Wells Fargo executives are feeling the fallout for failing to prevent the fake account scandal.
The Office of the Comptroller of the Currency announced it is dropping the hammer on several of the bank’s former executives.
Wells Fargo CEO John Stumpf Oversaw Massive Scam
The trouble all began in 2016, when the CFPB, the OCC, and the City and County of Los Angeles fined the bank $185 million.
More than 5,000 of the bank’s former employees opened nearly 2 million fake accounts.
As a result of the scandal, former Wells Fargo CEO John Stumpf promptly resigned from his positions.
Wells Fargo took additional action to address the issues that led to the fines. They revoked 2016 bonuses for its top executives and fired four senior managers. They also outed another two executives and splitting the role of chairman and CEO.
Wells Fargo also clawed back more than $100 million in bonuses from Stumpf and former head of community banking Carrie Tolstedt. Regulators say both of them could have put a stop to the scam.
The company even prepared a new pay plan where employee compensation was no longer tied to sales.
Former Wells Fargo CEO John Stumpf Is Gone. Yet, Fallout Still Rains From The Sky
Wells Fargo executives are running around in a panic because of the checking account scandal. The OCC says the Wells Fargo executives who failed to stop the creation of the fake accounts are not done paying the piper yet.

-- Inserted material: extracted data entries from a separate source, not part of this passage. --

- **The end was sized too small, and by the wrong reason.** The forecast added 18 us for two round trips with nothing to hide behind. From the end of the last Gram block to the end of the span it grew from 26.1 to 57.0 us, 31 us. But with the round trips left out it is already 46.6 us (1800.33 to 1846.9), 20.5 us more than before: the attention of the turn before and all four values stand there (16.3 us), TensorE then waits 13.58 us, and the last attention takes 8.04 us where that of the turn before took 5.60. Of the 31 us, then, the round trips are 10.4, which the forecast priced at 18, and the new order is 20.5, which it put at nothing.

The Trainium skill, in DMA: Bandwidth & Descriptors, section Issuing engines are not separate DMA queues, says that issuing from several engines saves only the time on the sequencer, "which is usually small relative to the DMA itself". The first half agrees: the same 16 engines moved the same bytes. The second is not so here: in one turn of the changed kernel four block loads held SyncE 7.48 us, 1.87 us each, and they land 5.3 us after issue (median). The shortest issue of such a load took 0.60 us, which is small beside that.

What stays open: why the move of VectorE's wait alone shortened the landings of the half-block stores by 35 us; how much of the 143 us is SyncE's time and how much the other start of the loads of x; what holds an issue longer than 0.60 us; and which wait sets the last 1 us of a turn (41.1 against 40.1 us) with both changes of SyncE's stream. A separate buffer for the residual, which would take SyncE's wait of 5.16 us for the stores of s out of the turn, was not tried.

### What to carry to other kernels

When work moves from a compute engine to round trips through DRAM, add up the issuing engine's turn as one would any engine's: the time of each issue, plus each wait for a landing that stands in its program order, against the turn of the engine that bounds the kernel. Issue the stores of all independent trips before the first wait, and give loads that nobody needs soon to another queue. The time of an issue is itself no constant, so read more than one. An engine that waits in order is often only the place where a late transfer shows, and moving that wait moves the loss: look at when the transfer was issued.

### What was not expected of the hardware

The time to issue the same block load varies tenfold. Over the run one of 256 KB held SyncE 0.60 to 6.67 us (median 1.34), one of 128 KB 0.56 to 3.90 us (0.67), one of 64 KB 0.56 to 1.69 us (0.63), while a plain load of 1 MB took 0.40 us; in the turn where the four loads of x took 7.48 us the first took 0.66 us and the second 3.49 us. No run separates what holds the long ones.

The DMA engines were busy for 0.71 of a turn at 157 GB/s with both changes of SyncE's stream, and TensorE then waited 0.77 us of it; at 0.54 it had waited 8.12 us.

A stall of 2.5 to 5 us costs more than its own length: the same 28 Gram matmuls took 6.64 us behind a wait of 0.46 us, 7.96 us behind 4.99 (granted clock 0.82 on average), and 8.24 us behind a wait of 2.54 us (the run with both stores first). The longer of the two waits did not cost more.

The banking regulator announced Thursday that it is fining Stumpf $17.5 million as part of a consent order. The consent order also bans Stumpf from working in banking without the OCC’s permission.
The OCC reports:
[Stumpf] was or should have been aware of the problem and its root cause. During Respondent’s tenure, there was a culture in the Community Bank that resulted in systemic violations of laws and regulations.

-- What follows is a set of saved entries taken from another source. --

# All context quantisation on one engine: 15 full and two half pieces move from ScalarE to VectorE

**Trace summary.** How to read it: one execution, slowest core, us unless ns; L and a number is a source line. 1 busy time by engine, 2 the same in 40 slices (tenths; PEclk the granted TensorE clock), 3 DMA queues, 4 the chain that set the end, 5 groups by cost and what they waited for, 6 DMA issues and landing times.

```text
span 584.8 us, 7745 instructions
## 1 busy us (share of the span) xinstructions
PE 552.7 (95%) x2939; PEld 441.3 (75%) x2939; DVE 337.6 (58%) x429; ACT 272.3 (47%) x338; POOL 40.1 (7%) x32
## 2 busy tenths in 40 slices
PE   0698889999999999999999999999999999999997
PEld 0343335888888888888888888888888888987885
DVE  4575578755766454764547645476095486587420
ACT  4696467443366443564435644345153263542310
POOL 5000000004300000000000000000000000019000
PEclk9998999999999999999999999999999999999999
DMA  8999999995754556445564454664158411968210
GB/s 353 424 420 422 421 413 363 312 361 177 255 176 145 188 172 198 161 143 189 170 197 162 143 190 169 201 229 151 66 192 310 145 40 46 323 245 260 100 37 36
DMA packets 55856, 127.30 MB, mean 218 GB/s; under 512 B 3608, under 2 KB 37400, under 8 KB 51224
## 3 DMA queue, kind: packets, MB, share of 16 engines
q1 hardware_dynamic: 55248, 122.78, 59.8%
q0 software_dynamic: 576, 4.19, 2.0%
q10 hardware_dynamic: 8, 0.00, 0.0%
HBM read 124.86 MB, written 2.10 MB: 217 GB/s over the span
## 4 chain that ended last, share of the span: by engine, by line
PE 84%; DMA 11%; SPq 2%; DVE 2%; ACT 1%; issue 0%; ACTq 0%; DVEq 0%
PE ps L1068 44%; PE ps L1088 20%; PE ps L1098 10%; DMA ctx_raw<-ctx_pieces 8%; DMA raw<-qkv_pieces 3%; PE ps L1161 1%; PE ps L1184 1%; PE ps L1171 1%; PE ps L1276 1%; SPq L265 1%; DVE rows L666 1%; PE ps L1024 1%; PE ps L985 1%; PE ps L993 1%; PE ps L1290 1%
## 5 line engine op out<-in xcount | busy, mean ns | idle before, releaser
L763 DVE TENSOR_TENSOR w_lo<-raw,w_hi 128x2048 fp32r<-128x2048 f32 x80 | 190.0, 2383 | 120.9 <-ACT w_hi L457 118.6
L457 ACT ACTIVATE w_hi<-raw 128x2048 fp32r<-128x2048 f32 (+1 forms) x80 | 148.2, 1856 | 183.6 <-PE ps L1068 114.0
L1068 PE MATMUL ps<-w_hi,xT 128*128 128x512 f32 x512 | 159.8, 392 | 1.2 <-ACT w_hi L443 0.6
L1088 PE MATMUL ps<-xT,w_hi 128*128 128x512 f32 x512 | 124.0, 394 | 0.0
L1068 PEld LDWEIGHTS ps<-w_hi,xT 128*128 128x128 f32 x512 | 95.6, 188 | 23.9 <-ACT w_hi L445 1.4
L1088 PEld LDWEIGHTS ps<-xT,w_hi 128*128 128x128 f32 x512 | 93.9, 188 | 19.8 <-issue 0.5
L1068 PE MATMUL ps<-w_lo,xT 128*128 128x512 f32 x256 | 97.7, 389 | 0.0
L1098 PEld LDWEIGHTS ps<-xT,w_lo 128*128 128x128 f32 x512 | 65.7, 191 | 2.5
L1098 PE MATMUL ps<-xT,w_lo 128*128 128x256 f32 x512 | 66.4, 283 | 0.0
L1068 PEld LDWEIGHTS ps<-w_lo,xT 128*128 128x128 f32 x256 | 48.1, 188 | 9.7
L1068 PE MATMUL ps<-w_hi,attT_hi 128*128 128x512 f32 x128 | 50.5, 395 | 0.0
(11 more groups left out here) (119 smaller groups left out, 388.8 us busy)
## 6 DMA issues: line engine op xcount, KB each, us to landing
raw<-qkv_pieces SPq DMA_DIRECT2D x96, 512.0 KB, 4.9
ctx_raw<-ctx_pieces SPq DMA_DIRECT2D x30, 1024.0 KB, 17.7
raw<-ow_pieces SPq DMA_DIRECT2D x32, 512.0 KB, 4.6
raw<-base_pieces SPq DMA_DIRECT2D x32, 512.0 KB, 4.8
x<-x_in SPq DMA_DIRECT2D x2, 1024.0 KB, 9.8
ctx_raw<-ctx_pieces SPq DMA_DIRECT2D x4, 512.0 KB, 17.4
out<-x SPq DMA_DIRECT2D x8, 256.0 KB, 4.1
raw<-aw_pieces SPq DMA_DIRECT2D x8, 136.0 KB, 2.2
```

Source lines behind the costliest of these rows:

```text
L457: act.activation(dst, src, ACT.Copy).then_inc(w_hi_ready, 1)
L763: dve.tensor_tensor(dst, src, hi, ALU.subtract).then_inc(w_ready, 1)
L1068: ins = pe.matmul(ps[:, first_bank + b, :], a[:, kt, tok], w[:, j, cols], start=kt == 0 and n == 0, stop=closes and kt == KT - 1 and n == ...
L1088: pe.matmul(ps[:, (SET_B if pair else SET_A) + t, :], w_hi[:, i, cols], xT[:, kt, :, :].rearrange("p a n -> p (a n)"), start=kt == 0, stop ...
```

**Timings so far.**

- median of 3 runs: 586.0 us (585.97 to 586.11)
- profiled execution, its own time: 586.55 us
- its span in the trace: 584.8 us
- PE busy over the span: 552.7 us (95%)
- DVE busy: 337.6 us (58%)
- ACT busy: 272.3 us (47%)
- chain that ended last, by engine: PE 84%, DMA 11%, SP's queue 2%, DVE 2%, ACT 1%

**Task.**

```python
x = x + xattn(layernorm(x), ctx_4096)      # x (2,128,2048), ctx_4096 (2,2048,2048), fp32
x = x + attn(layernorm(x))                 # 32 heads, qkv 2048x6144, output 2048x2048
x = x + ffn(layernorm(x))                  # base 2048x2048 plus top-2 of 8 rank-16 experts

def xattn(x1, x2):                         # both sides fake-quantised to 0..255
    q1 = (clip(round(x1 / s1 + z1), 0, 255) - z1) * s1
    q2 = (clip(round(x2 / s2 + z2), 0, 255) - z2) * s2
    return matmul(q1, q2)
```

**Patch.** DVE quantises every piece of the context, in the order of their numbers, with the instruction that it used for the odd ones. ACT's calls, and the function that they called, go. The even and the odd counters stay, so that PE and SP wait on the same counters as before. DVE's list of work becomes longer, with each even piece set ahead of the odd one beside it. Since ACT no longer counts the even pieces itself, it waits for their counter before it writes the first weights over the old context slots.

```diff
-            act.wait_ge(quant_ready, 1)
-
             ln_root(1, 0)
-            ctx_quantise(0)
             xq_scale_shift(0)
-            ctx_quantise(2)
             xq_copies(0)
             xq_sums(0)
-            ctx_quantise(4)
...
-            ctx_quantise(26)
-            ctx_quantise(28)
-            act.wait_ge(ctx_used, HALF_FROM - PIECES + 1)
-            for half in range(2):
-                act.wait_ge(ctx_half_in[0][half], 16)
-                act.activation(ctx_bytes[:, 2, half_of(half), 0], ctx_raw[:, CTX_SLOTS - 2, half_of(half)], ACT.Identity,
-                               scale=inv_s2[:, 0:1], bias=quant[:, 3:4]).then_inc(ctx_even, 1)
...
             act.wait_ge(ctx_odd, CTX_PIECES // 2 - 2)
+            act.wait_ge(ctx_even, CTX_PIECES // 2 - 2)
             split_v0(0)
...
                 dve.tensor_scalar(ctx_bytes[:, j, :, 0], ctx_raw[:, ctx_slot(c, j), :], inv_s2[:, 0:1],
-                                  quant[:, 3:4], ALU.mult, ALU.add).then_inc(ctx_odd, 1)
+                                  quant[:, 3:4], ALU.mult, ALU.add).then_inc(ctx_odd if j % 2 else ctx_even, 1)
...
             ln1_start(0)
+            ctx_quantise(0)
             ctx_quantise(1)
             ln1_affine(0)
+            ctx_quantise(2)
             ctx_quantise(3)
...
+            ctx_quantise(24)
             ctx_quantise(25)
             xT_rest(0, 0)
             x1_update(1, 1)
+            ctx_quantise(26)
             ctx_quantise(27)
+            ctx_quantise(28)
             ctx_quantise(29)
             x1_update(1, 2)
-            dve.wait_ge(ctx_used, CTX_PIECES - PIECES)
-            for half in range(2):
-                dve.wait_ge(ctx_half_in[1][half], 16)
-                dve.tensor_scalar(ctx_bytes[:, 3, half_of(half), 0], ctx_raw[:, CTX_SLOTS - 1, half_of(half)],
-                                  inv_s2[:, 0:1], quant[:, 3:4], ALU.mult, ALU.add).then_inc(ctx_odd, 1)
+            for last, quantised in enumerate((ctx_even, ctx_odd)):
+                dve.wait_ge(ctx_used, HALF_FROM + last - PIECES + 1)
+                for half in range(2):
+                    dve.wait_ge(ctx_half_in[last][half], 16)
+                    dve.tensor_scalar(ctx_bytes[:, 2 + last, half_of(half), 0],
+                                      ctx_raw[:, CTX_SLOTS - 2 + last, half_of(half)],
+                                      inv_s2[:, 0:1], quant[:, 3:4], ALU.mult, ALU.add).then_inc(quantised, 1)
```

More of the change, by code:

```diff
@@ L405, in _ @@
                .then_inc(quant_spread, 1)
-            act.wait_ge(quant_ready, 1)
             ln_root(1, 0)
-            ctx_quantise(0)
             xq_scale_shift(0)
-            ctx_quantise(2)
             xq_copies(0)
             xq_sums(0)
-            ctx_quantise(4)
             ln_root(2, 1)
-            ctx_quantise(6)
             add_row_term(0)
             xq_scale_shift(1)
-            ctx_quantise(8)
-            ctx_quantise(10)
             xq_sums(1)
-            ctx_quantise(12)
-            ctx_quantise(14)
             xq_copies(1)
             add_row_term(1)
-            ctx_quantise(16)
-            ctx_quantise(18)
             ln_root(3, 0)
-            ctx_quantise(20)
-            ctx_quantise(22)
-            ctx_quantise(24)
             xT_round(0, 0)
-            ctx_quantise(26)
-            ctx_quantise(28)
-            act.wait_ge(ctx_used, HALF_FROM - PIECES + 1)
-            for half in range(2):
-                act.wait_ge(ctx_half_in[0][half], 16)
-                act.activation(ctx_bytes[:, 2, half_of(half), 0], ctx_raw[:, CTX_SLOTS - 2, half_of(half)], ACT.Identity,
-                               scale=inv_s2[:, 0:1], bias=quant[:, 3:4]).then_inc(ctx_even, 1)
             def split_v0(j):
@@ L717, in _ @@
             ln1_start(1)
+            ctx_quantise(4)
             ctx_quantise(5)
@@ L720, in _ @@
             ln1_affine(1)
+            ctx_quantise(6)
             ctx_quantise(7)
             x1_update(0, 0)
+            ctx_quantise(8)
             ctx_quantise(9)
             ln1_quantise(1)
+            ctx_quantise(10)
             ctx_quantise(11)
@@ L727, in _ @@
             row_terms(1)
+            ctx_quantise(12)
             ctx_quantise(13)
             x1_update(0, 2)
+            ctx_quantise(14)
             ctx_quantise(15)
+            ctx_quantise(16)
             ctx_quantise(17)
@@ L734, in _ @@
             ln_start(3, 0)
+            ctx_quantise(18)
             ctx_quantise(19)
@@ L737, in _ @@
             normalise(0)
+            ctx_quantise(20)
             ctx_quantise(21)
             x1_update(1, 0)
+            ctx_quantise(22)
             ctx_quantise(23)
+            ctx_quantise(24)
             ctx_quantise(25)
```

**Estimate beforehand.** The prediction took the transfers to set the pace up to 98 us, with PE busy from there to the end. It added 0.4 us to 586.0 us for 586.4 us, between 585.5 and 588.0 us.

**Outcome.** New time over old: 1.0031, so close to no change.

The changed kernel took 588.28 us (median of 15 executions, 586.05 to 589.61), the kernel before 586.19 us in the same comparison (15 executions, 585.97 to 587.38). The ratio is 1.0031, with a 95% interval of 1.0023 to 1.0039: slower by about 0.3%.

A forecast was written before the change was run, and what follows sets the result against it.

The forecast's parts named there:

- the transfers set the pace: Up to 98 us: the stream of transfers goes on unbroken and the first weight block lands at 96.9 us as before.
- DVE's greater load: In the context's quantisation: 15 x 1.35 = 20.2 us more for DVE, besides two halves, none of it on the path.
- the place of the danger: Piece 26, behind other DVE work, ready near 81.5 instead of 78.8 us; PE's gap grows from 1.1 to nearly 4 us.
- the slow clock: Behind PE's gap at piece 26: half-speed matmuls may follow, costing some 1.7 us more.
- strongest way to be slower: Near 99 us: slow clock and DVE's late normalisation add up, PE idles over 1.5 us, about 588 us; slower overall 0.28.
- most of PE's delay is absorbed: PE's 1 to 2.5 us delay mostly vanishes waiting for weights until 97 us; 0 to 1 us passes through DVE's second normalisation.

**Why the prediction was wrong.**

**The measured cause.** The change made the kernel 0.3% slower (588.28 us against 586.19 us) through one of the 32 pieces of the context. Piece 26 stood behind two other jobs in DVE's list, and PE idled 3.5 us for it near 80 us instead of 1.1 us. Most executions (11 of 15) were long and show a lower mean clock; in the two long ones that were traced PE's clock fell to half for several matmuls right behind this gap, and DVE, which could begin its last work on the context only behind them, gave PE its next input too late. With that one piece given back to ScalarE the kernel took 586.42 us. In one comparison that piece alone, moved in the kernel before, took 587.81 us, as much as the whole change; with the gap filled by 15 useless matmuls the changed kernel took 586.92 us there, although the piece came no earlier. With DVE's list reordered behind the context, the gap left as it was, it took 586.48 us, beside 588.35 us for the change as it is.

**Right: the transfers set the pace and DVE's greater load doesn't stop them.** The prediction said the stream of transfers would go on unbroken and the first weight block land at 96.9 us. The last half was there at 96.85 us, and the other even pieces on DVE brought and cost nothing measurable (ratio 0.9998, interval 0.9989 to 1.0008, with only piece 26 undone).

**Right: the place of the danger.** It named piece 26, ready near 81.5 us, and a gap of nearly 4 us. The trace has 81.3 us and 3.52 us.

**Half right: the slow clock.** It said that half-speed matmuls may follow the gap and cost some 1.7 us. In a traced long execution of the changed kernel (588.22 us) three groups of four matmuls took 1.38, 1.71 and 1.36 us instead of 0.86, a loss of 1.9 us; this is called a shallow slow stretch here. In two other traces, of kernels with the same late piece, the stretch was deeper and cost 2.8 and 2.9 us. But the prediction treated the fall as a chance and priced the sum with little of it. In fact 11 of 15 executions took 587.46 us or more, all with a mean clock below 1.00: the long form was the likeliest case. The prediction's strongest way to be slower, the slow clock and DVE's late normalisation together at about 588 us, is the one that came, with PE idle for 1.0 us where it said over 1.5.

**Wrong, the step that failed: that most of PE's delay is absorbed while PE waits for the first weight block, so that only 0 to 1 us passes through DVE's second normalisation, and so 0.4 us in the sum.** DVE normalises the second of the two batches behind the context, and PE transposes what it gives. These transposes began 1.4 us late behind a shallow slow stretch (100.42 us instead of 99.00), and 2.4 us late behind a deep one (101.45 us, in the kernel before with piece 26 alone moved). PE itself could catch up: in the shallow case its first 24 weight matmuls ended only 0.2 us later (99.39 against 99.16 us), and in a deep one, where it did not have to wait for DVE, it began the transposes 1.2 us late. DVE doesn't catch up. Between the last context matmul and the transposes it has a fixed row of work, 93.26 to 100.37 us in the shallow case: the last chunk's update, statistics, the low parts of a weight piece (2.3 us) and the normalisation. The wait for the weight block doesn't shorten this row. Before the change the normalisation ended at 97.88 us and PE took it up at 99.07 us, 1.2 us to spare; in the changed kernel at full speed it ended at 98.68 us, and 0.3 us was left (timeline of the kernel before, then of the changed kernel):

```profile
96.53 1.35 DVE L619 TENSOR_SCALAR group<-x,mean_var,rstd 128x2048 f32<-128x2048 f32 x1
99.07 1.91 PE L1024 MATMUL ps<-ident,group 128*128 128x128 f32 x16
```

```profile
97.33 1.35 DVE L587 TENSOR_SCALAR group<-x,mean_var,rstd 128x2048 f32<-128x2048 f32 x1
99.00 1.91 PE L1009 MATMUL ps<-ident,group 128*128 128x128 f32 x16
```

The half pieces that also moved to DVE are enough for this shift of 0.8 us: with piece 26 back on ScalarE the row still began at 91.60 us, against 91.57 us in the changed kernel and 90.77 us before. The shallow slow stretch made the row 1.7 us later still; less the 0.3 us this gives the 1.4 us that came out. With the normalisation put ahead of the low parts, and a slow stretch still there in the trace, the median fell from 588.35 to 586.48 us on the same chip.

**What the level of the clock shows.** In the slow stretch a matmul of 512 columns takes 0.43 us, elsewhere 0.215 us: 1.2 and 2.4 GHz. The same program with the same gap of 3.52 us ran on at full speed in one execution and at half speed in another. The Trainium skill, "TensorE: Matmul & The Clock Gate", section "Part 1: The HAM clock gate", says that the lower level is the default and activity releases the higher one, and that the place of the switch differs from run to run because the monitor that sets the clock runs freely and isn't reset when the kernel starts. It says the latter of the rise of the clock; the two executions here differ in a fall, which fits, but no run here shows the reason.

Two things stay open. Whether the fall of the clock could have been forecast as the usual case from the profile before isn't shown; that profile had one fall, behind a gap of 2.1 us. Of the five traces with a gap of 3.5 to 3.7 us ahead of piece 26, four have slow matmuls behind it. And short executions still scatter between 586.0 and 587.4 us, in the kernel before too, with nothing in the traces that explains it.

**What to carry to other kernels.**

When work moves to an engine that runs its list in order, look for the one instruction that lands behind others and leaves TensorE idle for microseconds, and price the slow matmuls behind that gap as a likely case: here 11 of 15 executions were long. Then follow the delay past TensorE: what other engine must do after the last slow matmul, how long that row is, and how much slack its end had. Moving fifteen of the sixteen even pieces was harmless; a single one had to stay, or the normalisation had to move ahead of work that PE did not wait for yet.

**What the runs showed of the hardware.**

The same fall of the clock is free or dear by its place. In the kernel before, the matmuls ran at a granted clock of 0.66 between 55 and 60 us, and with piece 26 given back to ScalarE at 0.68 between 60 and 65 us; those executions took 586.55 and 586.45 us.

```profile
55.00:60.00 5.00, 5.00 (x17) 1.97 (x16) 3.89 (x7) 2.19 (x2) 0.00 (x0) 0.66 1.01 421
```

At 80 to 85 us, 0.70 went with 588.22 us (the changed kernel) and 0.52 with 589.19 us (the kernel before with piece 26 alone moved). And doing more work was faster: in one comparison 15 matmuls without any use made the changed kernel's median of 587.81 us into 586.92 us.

To read the Stumpf’s full consent order, click here.
The OCC also levied a $2.25 million fine against the bank’s former Chief Administrative Officer and Director of Corporate Human Resources Hope Hardison.
To read the Hardison’s consent order, click here.
The OCC also fined former Chief Risk Officer Michael Loughlin $1.25 million for his role in the scandal. To read Loughlin’s consent order, click here.
Both Hardison and Loughlin were among the Wells Fargo execs who had their 2016 bonuses revoked as the scandal widened.
The OCC Has More Executives In Their Crosshairs
But those aren’t the only Wells Fargo execs in the OCC’s crosshairs.
The regulator also announced charges against five other execs, including Tolstedt, the head of the community bank during the bulk of the fake account creations.
The OCC is also seeking a fine of $25 million against Tolsdedt for her actions. The agency says she should have stopped the massive fraud.
The OCC is seeking a fine of $5 million against Community Bank Group Risk Manager Claudia Russ Anderson. The agency is also seeking a fine of $5 million against Wells Fargo General Counsel James Strother. In addition, the OCC wants to fine Chief Auditor David Julian $2 million.
As for Wells Fargo, the bank’s new CEO Charlie Scharf sent a letter to the bank’s employees addressing the OCC’s actions.
“At the time of the sales practices issues, the Company did not have in place the appropriate people, structure, processes, controls, or culture to prevent the inappropriate conduct,” Scharf said in his letter. “This was inexcusable. Our customers and you all deserved more from the leadership of this Company.”
Scharf also said that the bank may consider taking further action against the named individuals and “will not make any remaining compensation payments that may be owed to these individuals while we review the filings.”